**PROBLEM DETAILS**: Transcribe the records below. Leave every line exactly as written.

%%

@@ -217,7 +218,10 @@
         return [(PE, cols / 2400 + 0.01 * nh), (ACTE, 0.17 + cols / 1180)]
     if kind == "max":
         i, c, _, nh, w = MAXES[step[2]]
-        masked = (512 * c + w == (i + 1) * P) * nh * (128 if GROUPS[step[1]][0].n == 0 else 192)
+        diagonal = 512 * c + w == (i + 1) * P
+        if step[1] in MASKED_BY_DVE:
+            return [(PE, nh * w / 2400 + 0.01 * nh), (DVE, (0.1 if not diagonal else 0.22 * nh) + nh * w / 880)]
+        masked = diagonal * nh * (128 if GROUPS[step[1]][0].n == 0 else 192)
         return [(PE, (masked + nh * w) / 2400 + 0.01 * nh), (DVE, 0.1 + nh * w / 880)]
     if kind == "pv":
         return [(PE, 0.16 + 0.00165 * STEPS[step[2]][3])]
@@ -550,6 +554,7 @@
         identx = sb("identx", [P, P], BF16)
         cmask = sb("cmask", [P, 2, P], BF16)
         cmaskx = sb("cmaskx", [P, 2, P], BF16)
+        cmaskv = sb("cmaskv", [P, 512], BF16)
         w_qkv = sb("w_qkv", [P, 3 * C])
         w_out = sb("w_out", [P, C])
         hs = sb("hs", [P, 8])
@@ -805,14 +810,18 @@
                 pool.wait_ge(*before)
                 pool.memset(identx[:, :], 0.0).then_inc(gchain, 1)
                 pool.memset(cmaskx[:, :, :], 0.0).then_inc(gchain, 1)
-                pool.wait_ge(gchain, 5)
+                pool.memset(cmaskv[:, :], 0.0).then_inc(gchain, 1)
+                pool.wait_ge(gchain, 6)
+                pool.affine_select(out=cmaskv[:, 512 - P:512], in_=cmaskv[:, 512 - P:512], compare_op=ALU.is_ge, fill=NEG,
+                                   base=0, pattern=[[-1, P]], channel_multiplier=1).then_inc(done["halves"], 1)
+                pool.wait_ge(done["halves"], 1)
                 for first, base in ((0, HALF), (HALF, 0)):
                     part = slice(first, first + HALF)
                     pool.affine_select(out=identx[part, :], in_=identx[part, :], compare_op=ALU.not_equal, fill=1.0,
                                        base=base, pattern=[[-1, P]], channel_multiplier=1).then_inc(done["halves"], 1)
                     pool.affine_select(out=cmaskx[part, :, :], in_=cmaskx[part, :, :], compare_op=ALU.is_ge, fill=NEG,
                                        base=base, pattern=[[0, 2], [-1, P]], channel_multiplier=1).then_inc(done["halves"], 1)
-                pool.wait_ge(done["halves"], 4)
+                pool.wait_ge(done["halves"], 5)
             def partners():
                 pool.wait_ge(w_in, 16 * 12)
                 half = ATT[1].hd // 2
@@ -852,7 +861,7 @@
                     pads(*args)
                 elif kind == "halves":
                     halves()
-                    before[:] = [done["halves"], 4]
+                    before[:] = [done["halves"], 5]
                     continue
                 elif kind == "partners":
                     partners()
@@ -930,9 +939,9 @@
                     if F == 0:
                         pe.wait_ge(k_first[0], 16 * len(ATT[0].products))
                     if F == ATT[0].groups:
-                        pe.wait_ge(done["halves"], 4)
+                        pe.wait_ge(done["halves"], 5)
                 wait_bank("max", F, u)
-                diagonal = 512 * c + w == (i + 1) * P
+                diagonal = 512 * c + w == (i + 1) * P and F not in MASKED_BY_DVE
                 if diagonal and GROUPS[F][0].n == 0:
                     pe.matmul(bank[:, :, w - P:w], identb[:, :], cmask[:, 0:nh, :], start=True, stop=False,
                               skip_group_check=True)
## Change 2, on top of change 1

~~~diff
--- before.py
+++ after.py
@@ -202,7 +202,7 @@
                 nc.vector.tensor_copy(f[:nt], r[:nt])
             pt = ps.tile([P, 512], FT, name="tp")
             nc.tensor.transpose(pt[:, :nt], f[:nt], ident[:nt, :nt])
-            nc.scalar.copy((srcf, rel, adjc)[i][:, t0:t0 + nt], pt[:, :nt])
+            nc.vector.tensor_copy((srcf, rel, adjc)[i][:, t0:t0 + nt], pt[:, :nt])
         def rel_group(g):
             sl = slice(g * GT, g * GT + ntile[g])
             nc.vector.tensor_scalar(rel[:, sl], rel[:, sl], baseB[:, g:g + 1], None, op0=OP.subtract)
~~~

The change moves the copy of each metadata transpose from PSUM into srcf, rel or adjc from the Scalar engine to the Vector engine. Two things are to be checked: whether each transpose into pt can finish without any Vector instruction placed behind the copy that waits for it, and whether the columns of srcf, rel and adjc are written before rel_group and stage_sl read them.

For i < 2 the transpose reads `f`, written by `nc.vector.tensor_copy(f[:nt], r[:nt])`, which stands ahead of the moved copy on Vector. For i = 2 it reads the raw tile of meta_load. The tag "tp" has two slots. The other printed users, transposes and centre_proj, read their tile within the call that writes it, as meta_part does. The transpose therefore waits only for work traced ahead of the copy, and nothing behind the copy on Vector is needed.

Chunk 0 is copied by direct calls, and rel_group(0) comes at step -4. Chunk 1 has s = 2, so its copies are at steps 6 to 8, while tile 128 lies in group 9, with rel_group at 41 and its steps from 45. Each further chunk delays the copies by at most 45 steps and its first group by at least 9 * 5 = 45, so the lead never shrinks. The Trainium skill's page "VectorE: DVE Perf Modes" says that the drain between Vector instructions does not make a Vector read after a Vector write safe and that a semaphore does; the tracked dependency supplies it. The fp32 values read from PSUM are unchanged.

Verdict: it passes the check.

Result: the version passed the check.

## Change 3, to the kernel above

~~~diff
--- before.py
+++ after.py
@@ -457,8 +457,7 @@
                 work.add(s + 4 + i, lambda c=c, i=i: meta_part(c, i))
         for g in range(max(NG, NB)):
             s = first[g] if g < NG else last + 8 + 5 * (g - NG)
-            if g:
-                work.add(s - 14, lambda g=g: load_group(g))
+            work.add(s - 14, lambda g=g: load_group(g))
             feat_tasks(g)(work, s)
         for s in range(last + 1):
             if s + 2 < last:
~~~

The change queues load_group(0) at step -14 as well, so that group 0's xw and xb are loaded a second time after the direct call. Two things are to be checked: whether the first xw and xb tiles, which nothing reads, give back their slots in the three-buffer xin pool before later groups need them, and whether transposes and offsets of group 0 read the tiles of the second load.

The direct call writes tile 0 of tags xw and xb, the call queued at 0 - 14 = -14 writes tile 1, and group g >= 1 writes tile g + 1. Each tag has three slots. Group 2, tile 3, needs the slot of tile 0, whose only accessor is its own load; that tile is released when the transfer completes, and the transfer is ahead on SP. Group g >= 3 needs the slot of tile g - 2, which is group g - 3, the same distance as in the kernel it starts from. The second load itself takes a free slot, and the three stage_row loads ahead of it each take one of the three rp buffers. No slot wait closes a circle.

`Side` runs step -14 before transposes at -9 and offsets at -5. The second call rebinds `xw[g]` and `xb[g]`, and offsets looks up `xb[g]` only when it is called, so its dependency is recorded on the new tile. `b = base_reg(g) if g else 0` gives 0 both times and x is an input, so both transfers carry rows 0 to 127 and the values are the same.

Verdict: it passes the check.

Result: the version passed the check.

%%

**ANSWER TO THIS EXERCISE**:
@@ -217,7 +218,10 @@
         return [(PE, cols / 2400 + 0.01 * nh), (ACTE, 0.17 + cols / 1180)]
     if kind == "max":
         i, c, _, nh, w = MAXES[step[2]]
-        masked = (512 * c + w == (i + 1) * P) * nh * (128 if GROUPS[step[1]][0].n == 0 else 192)
+        diagonal = 512 * c + w == (i + 1) * P
+        if step[1] in MASKED_BY_DVE:
+            return [(PE, nh * w / 2400 + 0.01 * nh), (DVE, (0.1 if not diagonal else 0.22 * nh) + nh * w / 880)]
+        masked = diagonal * nh * (128 if GROUPS[step[1]][0].n == 0 else 192)
         return [(PE, (masked + nh * w) / 2400 + 0.01 * nh), (DVE, 0.1 + nh * w / 880)]
     if kind == "pv":
         return [(PE, 0.16 + 0.00165 * STEPS[step[2]][3])]
@@ -550,6 +554,7 @@
         identx = sb("identx", [P, P], BF16)
         cmask = sb("cmask", [P, 2, P], BF16)
         cmaskx = sb("cmaskx", [P, 2, P], BF16)
+        cmaskv = sb("cmaskv", [P, 512], BF16)
         w_qkv = sb("w_qkv", [P, 3 * C])
         w_out = sb("w_out", [P, C])
         hs = sb("hs", [P, 8])
@@ -805,14 +810,18 @@
                 pool.wait_ge(*before)
                 pool.memset(identx[:, :], 0.0).then_inc(gchain, 1)
                 pool.memset(cmaskx[:, :, :], 0.0).then_inc(gchain, 1)
-                pool.wait_ge(gchain, 5)
+                pool.memset(cmaskv[:, :], 0.0).then_inc(gchain, 1)
+                pool.wait_ge(gchain, 6)
+                pool.affine_select(out=cmaskv[:, 512 - P:512], in_=cmaskv[:, 512 - P:512], compare_op=ALU.is_ge, fill=NEG,
+                                   base=0, pattern=[[-1, P]], channel_multiplier=1).then_inc(done["halves"], 1)
+                pool.wait_ge(done["halves"], 1)
                 for first, base in ((0, HALF), (HALF, 0)):
                     part = slice(first, first + HALF)
                     pool.affine_select(out=identx[part, :], in_=identx[part, :], compare_op=ALU.not_equal, fill=1.0,
                                        base=base, pattern=[[-1, P]], channel_multiplier=1).then_inc(done["halves"], 1)
                     pool.affine_select(out=cmaskx[part, :, :], in_=cmaskx[part, :, :], compare_op=ALU.is_ge, fill=NEG,
                                        base=base, pattern=[[0, 2], [-1, P]], channel_multiplier=1).then_inc(done["halves"], 1)
-                pool.wait_ge(done["halves"], 4)
+                pool.wait_ge(done["halves"], 5)
             def partners():
                 pool.wait_ge(w_in, 16 * 12)
                 half = ATT[1].hd // 2
@@ -852,7 +861,7 @@
                     pads(*args)
                 elif kind == "halves":
                     halves()
-                    before[:] = [done["halves"], 4]
+                    before[:] = [done["halves"], 5]
                     continue
                 elif kind == "partners":
                     partners()
@@ -930,9 +939,9 @@
                     if F == 0:
                         pe.wait_ge(k_first[0], 16 * len(ATT[0].products))
                     if F == ATT[0].groups:
-                        pe.wait_ge(done["halves"], 4)
+                        pe.wait_ge(done["halves"], 5)
                 wait_bank("max", F, u)
-                diagonal = 512 * c + w == (i + 1) * P
+                diagonal = 512 * c + w == (i + 1) * P and F not in MASKED_BY_DVE
                 if diagonal and GROUPS[F][0].n == 0:
                     pe.matmul(bank[:, :, w - P:w], identb[:, :], cmask[:, 0:nh, :], start=True, stop=False,
                               skip_group_check=True)
## Change 2, on top of change 1

~~~diff
--- before.py
+++ after.py
@@ -202,7 +202,7 @@
                 nc.vector.tensor_copy(f[:nt], r[:nt])
             pt = ps.tile([P, 512], FT, name="tp")
             nc.tensor.transpose(pt[:, :nt], f[:nt], ident[:nt, :nt])
-            nc.scalar.copy((srcf, rel, adjc)[i][:, t0:t0 + nt], pt[:, :nt])
+            nc.vector.tensor_copy((srcf, rel, adjc)[i][:, t0:t0 + nt], pt[:, :nt])
         def rel_group(g):
             sl = slice(g * GT, g * GT + ntile[g])
             nc.vector.tensor_scalar(rel[:, sl], rel[:, sl], baseB[:, g:g + 1], None, op0=OP.subtract)
~~~

The change moves the copy of each metadata transpose from PSUM into srcf, rel or adjc from the Scalar engine to the Vector engine. Two things are to be checked: whether each transpose into pt can finish without any Vector instruction placed behind the copy that waits for it, and whether the columns of srcf, rel and adjc are written before rel_group and stage_sl read them.

For i < 2 the transpose reads `f`, written by `nc.vector.tensor_copy(f[:nt], r[:nt])`, which stands ahead of the moved copy on Vector. For i = 2 it reads the raw tile of meta_load. The tag "tp" has two slots. The other printed users, transposes and centre_proj, read their tile within the call that writes it, as meta_part does. The transpose therefore waits only for work traced ahead of the copy, and nothing behind the copy on Vector is needed.

Chunk 0 is copied by direct calls, and rel_group(0) comes at step -4. Chunk 1 has s = 2, so its copies are at steps 6 to 8, while tile 128 lies in group 9, with rel_group at 41 and its steps from 45. Each further chunk delays the copies by at most 45 steps and its first group by at least 9 * 5 = 45, so the lead never shrinks. The Trainium skill's page "VectorE: DVE Perf Modes" says that the drain between Vector instructions does not make a Vector read after a Vector write safe and that a semaphore does; the tracked dependency supplies it. The fp32 values read from PSUM are unchanged.

Verdict: it passes the check.

Result: the version passed the check.

## Change 3, to the kernel above

~~~diff
--- before.py
+++ after.py
@@ -457,8 +457,7 @@
                 work.add(s + 4 + i, lambda c=c, i=i: meta_part(c, i))
         for g in range(max(NG, NB)):
             s = first[g] if g < NG else last + 8 + 5 * (g - NG)
-            if g:
-                work.add(s - 14, lambda g=g: load_group(g))
+            work.add(s - 14, lambda g=g: load_group(g))
             feat_tasks(g)(work, s)
         for s in range(last + 1):
             if s + 2 < last:
~~~

The change queues load_group(0) at step -14 as well, so that group 0's xw and xb are loaded a second time after the direct call. Two things are to be checked: whether the first xw and xb tiles, which nothing reads, give back their slots in the three-buffer xin pool before later groups need them, and whether transposes and offsets of group 0 read the tiles of the second load.

The direct call writes tile 0 of tags xw and xb, the call queued at 0 - 14 = -14 writes tile 1, and group g >= 1 writes tile g + 1. Each tag has three slots. Group 2, tile 3, needs the slot of tile 0, whose only accessor is its own load; that tile is released when the transfer completes, and the transfer is ahead on SP. Group g >= 3 needs the slot of tile g - 2, which is group g - 3, the same distance as in the kernel it starts from. The second load itself takes a free slot, and the three stage_row loads ahead of it each take one of the three rp buffers. No slot wait closes a circle.

`Side` runs step -14 before transposes at -9 and offsets at -5. The second call rebinds `xw[g]` and `xb[g]`, and offsets looks up `xb[g]` only when it is called, so its dependency is recorded on the new tile. `b = base_reg(g) if g else 0` gives 0 both times and x is an input, so both transfers carry rows 0 to 127 and the values are the same.

Verdict: it passes the check.

Result: the version passed the check.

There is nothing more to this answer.